### REQUIRED WORK
After finding the line containing "Tile w3_v_0_1_1258 (needed" below, please output that line and each following one through the line containing "line 1196, in", exactly as written.

#### SOURCE DATA ####

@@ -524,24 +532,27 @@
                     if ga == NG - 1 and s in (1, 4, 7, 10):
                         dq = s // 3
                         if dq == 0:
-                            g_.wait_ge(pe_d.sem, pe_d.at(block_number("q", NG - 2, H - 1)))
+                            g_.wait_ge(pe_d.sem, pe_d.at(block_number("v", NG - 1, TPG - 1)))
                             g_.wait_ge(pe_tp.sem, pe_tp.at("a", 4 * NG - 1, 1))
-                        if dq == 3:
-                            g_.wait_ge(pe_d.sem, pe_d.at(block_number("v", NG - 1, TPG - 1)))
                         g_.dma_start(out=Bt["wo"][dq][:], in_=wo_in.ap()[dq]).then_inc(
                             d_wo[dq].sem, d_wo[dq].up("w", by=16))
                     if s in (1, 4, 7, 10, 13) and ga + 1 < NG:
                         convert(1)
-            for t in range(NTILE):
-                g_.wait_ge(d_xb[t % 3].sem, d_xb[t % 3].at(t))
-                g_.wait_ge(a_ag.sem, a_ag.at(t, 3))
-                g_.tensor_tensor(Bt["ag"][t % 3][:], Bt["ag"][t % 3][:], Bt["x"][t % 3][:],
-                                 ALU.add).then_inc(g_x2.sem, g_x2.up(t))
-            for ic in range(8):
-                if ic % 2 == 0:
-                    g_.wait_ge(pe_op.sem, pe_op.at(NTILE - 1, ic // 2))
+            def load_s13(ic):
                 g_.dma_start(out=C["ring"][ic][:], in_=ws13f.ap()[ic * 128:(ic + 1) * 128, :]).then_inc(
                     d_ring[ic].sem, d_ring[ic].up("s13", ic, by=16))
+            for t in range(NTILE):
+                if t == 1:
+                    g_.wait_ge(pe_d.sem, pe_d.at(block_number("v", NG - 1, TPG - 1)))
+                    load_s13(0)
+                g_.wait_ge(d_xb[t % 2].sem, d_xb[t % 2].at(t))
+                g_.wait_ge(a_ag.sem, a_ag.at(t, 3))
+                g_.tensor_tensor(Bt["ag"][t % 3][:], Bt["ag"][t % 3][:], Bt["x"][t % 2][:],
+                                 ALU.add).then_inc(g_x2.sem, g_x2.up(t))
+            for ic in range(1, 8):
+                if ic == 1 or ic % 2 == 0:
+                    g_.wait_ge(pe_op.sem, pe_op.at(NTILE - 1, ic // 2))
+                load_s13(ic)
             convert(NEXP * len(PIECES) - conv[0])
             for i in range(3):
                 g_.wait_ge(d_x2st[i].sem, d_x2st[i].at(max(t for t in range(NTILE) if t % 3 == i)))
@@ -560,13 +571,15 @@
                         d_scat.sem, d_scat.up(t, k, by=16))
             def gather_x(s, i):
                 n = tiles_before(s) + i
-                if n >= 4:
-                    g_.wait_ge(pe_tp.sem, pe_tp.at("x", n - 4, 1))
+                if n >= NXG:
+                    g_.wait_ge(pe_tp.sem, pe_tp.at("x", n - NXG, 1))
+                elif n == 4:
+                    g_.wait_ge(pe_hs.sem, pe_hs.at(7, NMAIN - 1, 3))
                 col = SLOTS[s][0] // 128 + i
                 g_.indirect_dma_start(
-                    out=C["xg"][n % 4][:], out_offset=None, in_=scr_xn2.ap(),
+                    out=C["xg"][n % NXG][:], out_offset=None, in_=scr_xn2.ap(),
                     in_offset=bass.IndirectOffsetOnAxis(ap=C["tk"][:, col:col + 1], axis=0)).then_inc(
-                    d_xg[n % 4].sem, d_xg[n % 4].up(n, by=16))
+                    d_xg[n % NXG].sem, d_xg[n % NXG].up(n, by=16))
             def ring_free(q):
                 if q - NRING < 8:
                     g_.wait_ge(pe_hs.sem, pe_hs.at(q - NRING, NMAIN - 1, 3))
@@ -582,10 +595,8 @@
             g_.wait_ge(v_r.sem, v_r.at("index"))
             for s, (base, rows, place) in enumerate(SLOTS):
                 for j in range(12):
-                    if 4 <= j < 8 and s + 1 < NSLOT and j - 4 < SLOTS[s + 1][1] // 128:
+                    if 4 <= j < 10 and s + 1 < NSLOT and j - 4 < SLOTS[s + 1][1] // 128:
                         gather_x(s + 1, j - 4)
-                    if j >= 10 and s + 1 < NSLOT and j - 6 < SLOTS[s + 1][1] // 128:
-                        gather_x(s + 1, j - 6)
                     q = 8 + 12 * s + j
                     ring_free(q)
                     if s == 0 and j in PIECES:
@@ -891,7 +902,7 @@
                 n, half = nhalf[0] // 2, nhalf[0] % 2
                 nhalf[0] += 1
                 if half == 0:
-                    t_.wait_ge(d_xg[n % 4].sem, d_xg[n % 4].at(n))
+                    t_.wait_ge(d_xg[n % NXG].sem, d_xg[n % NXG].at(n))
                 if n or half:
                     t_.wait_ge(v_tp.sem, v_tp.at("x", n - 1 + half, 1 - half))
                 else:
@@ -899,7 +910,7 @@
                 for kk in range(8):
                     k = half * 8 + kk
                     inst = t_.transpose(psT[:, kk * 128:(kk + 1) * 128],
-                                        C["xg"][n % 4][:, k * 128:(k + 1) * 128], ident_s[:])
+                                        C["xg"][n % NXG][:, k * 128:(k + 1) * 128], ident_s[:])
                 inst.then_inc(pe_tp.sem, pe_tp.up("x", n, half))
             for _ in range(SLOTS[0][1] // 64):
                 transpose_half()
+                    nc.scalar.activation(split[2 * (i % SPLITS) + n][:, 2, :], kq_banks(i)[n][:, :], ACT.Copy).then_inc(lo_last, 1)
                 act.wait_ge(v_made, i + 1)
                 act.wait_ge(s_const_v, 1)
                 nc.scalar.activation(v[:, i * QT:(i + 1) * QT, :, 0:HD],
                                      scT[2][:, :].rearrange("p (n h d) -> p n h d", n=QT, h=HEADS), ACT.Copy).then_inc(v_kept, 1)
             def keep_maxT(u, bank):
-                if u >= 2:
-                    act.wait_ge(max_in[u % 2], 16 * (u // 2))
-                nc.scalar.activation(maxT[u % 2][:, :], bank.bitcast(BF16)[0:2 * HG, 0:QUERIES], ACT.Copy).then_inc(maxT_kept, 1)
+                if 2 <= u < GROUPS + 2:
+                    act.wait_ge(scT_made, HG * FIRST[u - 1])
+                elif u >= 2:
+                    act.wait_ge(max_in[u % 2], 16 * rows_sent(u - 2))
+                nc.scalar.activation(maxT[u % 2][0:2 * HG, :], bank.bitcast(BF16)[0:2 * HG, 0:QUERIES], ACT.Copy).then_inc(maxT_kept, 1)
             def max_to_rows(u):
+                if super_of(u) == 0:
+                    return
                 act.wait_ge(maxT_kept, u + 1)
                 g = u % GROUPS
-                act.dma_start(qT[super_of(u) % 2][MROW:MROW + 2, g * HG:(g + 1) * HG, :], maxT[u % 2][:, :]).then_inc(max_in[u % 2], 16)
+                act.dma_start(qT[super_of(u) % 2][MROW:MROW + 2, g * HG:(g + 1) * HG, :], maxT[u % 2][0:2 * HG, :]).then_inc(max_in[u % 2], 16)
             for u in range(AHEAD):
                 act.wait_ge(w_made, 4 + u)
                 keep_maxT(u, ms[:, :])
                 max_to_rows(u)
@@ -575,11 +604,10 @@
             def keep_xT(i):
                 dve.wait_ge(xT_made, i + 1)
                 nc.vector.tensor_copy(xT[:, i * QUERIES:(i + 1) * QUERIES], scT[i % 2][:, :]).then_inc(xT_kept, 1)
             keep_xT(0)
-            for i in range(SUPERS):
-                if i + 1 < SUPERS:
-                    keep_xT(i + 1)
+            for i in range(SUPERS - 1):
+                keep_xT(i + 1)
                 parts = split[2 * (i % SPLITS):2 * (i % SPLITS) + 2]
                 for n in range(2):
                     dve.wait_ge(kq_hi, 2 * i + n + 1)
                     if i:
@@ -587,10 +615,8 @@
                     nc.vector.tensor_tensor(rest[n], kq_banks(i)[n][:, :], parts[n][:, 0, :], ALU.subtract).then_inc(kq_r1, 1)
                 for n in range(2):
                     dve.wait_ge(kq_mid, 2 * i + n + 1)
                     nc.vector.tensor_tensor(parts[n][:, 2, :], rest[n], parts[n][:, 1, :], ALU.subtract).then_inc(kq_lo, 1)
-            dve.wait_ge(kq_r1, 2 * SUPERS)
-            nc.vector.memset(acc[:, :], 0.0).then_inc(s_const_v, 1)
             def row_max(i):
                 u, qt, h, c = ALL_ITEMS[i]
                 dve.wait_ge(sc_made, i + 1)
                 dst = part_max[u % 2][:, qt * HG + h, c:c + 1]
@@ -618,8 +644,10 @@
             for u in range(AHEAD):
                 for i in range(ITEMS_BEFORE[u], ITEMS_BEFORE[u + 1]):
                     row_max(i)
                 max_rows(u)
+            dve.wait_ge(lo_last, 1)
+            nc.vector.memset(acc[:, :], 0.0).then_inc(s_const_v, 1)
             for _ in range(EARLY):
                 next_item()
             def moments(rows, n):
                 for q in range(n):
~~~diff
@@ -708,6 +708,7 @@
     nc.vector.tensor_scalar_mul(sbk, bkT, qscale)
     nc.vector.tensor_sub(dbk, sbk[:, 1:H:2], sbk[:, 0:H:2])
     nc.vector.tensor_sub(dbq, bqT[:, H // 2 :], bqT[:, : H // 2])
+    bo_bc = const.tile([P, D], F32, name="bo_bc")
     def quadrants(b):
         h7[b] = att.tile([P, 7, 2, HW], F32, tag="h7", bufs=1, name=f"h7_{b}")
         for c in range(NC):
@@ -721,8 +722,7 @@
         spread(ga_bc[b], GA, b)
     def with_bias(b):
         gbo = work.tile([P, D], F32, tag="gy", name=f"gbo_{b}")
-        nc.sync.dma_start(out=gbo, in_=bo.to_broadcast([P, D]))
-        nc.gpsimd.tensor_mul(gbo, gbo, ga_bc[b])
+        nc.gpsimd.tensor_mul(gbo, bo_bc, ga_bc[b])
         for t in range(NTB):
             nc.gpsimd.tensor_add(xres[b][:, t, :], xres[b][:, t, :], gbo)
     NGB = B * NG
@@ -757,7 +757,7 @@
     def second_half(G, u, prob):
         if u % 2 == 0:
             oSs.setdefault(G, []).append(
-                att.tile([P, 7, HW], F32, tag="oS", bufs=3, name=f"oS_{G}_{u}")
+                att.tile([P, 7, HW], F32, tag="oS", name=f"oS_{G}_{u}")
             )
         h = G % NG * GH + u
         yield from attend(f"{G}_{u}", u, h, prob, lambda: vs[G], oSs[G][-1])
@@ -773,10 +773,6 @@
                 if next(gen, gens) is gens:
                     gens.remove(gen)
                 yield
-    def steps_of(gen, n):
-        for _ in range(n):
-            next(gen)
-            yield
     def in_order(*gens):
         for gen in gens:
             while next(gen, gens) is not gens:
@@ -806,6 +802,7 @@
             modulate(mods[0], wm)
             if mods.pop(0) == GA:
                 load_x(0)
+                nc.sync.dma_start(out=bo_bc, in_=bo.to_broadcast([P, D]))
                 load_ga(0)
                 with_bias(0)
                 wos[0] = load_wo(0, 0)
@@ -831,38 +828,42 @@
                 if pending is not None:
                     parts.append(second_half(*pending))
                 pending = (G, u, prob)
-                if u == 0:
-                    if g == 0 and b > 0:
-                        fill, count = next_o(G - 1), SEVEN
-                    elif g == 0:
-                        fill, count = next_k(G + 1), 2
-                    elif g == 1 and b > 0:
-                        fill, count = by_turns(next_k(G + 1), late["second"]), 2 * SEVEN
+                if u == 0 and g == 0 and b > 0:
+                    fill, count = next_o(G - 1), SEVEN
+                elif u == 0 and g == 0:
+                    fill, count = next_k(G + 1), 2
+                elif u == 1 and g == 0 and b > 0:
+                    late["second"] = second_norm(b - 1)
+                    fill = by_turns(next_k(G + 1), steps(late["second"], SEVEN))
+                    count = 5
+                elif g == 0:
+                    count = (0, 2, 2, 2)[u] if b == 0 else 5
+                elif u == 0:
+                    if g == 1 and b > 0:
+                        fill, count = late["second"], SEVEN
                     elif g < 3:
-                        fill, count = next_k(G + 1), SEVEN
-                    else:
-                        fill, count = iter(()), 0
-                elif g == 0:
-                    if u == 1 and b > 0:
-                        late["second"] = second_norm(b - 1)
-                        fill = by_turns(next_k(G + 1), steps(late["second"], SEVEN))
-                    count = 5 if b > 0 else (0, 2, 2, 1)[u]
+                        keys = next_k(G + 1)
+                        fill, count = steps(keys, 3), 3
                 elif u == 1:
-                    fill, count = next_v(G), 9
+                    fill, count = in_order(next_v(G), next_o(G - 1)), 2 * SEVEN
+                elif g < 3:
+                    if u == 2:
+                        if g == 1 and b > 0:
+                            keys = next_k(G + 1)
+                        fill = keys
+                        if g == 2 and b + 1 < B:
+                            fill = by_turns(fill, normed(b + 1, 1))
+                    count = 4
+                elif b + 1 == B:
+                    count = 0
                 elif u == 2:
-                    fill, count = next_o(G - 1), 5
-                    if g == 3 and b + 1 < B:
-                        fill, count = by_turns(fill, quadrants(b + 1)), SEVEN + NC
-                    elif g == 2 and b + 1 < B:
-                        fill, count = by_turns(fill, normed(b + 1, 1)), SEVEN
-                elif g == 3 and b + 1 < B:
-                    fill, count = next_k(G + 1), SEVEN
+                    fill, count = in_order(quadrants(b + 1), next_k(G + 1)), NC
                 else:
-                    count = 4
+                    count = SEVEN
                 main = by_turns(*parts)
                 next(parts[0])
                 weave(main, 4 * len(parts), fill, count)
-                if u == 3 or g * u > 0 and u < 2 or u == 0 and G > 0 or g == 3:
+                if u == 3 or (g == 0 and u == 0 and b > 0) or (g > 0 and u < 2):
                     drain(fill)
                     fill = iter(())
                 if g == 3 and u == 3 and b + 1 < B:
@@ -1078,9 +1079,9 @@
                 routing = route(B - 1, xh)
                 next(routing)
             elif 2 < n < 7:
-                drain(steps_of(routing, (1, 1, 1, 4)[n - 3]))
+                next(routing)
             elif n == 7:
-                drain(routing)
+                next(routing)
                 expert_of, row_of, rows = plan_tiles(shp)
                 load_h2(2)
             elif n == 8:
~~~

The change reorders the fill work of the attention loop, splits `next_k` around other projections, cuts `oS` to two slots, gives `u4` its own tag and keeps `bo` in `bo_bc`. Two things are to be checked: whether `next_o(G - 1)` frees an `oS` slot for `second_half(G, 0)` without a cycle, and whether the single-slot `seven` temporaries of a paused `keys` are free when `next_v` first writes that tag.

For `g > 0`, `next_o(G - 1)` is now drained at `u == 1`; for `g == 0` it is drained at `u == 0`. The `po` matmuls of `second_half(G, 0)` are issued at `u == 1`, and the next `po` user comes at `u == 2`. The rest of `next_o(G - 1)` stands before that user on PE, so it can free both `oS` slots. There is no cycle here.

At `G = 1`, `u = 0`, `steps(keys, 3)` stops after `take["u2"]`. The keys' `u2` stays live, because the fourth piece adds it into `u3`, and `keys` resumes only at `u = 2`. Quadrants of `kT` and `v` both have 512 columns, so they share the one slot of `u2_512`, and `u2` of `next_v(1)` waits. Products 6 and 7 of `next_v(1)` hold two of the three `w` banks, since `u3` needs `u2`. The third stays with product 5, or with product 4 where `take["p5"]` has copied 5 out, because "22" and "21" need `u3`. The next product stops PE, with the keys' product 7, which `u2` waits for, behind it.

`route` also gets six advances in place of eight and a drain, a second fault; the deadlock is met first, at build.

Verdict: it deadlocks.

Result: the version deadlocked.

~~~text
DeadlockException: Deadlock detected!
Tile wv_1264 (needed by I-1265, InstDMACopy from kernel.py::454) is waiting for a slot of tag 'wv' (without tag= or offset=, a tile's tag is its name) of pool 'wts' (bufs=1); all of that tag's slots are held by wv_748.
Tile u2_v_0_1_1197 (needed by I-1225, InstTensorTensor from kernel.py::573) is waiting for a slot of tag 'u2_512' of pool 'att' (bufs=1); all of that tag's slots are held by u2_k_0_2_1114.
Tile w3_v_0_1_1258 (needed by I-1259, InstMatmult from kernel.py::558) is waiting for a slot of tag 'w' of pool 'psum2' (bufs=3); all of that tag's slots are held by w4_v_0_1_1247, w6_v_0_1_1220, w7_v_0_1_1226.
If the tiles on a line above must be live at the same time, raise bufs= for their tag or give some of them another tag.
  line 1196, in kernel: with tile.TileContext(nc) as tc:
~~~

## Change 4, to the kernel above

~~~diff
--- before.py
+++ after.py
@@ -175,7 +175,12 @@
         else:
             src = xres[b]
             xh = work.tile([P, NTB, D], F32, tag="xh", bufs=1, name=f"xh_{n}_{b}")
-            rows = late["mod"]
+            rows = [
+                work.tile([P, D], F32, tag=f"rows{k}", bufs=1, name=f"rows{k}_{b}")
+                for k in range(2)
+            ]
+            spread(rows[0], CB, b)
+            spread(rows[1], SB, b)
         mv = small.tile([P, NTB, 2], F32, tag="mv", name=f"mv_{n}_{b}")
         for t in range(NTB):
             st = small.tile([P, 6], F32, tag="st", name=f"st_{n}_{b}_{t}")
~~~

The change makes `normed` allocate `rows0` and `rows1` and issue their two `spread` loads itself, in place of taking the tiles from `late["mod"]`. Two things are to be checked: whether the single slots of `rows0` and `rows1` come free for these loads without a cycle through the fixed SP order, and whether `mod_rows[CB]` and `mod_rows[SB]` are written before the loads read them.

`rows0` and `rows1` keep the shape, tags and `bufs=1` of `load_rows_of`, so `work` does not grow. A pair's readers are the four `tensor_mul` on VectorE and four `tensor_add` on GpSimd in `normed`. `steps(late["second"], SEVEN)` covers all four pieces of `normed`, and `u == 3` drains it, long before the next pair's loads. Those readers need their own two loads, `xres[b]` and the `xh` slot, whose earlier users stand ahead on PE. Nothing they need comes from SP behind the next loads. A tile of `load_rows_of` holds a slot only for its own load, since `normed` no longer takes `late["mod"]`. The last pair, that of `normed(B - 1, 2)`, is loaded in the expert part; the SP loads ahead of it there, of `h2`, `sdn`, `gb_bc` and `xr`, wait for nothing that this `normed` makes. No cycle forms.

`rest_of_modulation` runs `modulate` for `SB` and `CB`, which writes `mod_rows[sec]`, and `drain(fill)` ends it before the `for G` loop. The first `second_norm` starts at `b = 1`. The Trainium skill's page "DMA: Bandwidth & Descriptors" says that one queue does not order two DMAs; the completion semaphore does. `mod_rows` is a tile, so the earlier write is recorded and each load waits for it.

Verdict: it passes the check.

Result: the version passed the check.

####

### ANSWER BOX
Tile w3_v_0_1_1258 (needed by I-1259, InstMatmult from kernel.py::558) is waiting for a slot of tag 'w' of pool 'psum2' (bufs=3); all of that tag's slots are held by w4_v_0_1_1247, w6_v_0_1_1220, w7_v_0_1_1226.
If the tiles on a line above must be live at the same time, raise bufs= for their tag or give some of them another tag.
  line 1196, in kernel: with tile.TileContext(nc) as tc:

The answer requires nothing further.